Theory of spin waves in ferromagnetic (Ga,Mn)As

TL;DR

This paper develops a theoretical framework for understanding spin waves and magnetic anisotropy in (Ga,Mn)As, linking atomic interactions to macroscopic magnetic properties and explaining experimental observations.

Contribution

It introduces a variational-perturbation calculus approach to connect atomic quantum mechanics with macroscopic magnetic behavior in (Ga,Mn)As.

Findings

Dzyaloshinskii-Moriya interaction causes cycloidal spin structures.

Surface-like anisotropy appears in thicker films.

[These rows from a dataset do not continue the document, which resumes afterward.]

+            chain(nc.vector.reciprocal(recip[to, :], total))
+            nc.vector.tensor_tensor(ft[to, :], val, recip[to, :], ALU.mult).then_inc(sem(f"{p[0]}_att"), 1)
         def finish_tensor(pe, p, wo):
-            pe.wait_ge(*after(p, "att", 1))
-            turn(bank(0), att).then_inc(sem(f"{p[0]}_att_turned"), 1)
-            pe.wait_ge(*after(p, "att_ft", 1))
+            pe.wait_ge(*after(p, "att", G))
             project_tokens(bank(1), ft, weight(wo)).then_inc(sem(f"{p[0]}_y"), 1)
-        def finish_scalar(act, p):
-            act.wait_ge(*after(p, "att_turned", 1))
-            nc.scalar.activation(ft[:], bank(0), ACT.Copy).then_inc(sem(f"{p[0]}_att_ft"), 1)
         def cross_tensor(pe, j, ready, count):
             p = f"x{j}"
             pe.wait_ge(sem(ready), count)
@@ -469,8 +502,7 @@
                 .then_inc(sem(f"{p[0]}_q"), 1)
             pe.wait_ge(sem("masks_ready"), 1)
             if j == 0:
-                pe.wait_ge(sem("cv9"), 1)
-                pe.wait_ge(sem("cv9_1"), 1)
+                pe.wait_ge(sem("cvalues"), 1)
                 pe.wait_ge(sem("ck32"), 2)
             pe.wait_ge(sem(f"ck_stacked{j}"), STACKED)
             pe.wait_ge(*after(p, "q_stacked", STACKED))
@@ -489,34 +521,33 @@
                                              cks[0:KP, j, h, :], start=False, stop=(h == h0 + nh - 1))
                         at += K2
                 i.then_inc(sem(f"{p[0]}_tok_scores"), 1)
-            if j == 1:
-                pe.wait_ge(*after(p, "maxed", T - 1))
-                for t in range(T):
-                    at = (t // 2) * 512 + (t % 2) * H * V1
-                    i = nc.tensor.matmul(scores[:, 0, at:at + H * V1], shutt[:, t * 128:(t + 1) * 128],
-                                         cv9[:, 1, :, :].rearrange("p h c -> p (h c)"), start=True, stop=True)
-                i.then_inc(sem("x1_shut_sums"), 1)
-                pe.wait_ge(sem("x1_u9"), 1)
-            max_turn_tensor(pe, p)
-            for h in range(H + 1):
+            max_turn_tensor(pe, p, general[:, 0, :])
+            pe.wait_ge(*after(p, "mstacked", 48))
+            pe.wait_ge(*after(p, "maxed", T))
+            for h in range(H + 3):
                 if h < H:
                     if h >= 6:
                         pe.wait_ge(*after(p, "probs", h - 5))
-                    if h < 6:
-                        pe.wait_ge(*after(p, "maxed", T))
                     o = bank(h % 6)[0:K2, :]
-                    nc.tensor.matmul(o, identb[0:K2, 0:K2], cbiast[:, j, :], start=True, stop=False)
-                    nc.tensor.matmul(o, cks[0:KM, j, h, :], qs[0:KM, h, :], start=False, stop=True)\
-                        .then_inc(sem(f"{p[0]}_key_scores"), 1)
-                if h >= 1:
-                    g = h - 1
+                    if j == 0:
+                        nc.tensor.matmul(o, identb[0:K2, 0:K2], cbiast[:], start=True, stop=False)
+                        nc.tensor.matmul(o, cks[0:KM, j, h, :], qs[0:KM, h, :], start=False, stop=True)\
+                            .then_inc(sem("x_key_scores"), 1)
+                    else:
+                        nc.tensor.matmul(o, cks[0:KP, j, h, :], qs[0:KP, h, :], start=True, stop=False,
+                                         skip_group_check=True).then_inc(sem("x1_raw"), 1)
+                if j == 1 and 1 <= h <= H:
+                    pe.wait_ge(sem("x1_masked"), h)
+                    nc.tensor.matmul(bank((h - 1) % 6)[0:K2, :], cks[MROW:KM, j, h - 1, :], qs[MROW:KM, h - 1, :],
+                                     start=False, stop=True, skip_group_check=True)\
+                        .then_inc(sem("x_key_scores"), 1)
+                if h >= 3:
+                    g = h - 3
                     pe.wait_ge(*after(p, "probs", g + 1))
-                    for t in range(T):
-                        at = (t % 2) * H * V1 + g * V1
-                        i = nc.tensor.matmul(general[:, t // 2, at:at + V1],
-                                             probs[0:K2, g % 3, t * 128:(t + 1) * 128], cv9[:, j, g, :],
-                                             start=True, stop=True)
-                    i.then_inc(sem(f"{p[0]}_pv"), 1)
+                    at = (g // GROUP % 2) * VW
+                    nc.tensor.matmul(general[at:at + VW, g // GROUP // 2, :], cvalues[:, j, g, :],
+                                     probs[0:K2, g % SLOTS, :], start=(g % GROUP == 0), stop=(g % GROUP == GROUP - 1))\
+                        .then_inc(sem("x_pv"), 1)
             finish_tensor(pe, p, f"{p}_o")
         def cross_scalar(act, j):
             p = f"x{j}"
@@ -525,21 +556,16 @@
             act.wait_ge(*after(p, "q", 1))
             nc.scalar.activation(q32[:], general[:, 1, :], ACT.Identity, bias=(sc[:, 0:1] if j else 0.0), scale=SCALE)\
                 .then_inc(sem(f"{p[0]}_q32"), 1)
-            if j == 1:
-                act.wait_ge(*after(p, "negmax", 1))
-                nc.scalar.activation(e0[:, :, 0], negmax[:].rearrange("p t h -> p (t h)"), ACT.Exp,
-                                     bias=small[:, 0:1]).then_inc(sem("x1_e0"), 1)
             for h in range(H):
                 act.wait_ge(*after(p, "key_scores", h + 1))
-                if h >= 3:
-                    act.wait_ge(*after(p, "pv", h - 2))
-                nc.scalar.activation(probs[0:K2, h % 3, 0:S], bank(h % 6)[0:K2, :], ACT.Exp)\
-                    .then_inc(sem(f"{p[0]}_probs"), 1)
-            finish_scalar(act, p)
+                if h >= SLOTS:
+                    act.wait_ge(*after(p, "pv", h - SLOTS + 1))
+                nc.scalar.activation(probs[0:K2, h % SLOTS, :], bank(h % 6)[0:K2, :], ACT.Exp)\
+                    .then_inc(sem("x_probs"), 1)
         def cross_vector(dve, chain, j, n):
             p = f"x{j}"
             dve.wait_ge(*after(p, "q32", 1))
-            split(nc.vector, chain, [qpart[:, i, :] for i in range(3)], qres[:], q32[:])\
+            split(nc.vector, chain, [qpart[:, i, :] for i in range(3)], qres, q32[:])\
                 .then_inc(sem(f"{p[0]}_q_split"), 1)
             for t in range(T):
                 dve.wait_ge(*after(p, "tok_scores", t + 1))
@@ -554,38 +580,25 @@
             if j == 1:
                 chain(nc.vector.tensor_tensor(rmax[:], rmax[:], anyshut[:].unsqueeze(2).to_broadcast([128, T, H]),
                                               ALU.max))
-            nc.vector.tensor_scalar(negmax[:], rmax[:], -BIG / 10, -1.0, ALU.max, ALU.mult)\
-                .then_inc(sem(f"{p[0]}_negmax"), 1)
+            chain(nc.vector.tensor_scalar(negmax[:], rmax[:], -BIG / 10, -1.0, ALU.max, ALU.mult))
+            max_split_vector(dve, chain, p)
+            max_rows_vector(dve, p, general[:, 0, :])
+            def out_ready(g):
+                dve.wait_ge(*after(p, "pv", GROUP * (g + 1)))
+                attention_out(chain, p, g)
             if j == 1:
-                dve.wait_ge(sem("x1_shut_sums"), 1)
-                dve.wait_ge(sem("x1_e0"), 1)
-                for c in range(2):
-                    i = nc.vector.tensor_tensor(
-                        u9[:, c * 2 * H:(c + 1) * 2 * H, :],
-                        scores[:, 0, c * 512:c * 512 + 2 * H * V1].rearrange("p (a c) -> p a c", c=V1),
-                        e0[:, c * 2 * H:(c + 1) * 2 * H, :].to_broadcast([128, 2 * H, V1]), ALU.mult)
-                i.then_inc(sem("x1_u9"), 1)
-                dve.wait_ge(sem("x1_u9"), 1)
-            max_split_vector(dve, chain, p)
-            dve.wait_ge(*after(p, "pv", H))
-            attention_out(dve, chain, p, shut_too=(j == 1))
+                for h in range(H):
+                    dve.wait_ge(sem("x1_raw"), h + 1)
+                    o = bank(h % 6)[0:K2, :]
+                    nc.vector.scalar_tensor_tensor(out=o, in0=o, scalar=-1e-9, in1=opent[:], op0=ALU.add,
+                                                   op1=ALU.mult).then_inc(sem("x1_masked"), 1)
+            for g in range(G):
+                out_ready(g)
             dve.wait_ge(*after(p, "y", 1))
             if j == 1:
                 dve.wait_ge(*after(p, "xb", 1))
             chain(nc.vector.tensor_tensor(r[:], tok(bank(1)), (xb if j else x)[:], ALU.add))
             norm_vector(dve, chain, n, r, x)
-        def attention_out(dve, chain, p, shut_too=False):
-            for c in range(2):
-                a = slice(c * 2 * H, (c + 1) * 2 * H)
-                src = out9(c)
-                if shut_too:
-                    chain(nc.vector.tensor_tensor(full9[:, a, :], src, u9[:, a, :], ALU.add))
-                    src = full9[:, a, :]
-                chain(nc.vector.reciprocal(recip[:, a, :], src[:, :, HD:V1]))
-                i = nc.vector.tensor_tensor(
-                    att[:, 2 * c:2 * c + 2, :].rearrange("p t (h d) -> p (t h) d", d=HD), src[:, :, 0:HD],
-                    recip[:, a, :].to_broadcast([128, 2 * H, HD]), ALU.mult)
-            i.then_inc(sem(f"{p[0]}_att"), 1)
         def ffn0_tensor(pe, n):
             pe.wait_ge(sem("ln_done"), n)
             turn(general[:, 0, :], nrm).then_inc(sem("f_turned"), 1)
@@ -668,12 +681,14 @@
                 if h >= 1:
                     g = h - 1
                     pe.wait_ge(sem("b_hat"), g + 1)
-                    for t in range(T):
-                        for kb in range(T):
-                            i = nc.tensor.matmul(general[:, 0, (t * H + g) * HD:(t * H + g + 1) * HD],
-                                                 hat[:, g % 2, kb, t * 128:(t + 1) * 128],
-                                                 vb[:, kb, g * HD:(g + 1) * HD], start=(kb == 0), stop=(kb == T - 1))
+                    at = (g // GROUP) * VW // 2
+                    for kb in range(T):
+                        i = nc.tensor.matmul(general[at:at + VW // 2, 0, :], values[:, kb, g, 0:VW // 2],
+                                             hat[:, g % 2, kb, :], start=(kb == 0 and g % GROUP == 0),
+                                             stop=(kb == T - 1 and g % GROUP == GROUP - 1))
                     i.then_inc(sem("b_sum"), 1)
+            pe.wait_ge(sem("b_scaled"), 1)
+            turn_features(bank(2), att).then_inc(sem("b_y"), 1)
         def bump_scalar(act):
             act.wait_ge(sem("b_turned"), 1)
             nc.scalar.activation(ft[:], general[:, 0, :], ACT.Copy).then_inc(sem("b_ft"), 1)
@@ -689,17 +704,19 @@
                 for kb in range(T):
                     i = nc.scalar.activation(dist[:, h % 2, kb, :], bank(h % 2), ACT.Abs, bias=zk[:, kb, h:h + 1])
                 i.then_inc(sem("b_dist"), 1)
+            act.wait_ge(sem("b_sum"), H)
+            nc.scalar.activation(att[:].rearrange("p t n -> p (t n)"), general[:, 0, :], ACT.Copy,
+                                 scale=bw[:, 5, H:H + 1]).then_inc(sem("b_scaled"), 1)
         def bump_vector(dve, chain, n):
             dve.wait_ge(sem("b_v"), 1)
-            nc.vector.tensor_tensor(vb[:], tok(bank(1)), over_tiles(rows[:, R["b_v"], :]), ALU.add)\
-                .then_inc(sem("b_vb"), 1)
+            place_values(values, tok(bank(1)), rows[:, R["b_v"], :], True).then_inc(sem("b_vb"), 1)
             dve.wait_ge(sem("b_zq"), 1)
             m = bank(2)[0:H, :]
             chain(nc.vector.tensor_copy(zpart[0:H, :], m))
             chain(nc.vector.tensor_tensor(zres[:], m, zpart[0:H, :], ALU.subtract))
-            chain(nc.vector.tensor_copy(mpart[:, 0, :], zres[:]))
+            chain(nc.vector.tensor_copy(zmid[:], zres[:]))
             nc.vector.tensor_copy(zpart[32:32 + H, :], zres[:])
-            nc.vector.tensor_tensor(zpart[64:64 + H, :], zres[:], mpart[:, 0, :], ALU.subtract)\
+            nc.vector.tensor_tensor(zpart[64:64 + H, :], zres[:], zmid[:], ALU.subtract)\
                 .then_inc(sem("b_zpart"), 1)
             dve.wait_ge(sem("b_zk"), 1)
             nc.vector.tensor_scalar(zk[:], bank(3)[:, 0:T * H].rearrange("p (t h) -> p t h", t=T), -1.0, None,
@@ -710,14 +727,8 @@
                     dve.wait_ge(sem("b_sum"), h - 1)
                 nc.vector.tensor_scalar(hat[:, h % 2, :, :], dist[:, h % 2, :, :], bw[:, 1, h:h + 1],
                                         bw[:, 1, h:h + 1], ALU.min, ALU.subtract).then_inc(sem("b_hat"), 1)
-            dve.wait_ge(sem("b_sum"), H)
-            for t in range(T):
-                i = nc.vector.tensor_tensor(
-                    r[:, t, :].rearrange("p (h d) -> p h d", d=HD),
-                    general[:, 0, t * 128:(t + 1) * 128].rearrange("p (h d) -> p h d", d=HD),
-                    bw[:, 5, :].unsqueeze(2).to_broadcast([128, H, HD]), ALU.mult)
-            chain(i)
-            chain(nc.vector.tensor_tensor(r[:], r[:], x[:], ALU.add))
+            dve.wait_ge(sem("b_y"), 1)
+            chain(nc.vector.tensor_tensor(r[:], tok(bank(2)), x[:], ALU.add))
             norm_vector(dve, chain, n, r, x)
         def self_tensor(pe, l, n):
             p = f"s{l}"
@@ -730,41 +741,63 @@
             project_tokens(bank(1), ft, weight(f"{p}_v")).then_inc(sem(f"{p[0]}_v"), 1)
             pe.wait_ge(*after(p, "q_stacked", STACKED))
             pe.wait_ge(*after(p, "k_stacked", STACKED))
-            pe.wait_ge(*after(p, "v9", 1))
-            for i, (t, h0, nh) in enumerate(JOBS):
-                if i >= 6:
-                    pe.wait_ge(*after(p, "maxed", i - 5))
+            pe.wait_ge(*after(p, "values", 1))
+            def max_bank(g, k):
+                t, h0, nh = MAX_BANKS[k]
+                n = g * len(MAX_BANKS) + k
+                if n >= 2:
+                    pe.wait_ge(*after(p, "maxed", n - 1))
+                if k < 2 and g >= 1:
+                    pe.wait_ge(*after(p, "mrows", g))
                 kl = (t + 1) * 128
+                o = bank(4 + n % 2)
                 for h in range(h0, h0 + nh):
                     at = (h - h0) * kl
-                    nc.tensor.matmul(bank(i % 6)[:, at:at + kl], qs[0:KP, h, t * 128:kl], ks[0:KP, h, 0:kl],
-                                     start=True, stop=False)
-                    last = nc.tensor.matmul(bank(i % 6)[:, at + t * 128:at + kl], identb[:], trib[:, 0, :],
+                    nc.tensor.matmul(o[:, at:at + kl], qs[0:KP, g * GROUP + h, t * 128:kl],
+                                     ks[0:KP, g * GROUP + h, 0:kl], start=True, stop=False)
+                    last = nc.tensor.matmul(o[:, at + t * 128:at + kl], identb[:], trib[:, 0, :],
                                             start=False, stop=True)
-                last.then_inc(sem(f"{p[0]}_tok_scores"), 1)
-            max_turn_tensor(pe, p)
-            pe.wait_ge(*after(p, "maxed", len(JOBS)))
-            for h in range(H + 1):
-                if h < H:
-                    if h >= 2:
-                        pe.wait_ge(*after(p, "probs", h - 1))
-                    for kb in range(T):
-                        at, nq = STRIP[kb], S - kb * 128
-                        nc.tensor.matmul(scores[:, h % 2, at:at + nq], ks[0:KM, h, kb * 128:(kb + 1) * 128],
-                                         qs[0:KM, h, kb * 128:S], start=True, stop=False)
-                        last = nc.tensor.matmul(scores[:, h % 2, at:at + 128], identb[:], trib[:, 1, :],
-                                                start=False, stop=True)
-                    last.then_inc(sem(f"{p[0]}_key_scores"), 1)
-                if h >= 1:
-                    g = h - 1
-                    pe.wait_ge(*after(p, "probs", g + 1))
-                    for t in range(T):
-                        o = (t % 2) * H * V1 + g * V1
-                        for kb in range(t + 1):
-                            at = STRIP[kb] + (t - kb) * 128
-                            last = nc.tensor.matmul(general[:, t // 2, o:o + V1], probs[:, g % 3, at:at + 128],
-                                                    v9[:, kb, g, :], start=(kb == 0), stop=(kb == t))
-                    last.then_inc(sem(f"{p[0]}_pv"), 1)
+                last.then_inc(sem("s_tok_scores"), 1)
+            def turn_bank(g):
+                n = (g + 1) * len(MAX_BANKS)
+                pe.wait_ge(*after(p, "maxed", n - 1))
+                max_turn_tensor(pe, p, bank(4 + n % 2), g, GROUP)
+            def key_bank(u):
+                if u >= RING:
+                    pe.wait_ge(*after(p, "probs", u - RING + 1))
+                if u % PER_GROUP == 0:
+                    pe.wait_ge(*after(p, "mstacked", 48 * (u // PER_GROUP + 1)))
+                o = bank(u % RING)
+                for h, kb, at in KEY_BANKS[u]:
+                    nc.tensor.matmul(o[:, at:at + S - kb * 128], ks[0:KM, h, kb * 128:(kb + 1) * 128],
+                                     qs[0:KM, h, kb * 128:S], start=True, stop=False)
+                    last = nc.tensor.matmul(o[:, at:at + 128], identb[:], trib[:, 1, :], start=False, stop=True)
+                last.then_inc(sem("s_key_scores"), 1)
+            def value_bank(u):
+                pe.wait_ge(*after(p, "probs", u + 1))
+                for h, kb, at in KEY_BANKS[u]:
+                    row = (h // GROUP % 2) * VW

The theory matches some experimental stiffness values but not all.

Abstract

The collective behavior of spins in a dilute magnetic semiconductor is determined by their mutual interactions and influenced by the underlying crystal structure. Hence, we begin with the atomic quantum-mechanical description of this system using the proposed variational-perturbation calculus, and then turn to the emerging macroscopic picture employing phenomenological constants. Within this framework we study spin waves and exchange stiffness in the p-d Zener model of (Ga,Mn)As, its thin layers and bulk crystals described by the spds* tight-binding approximation. Analyzing the anisotropic part of exchange, we find that the Dzyaloshinskii-Moriya interaction may lead to the cycloidal spin arrangement and uniaxial in-plane anisotropy in thin layers, resulting in a surface-like anisotropy in thicker films. We also derive and discuss the spin-wave contribution to magnetization and Curie temperature. Our theory reconstructs the values of stiffness determined from the temperature dependence of magnetization, but reproduces only partly those obtained from analyzing precession modes in (Ga,Mn)As thin films.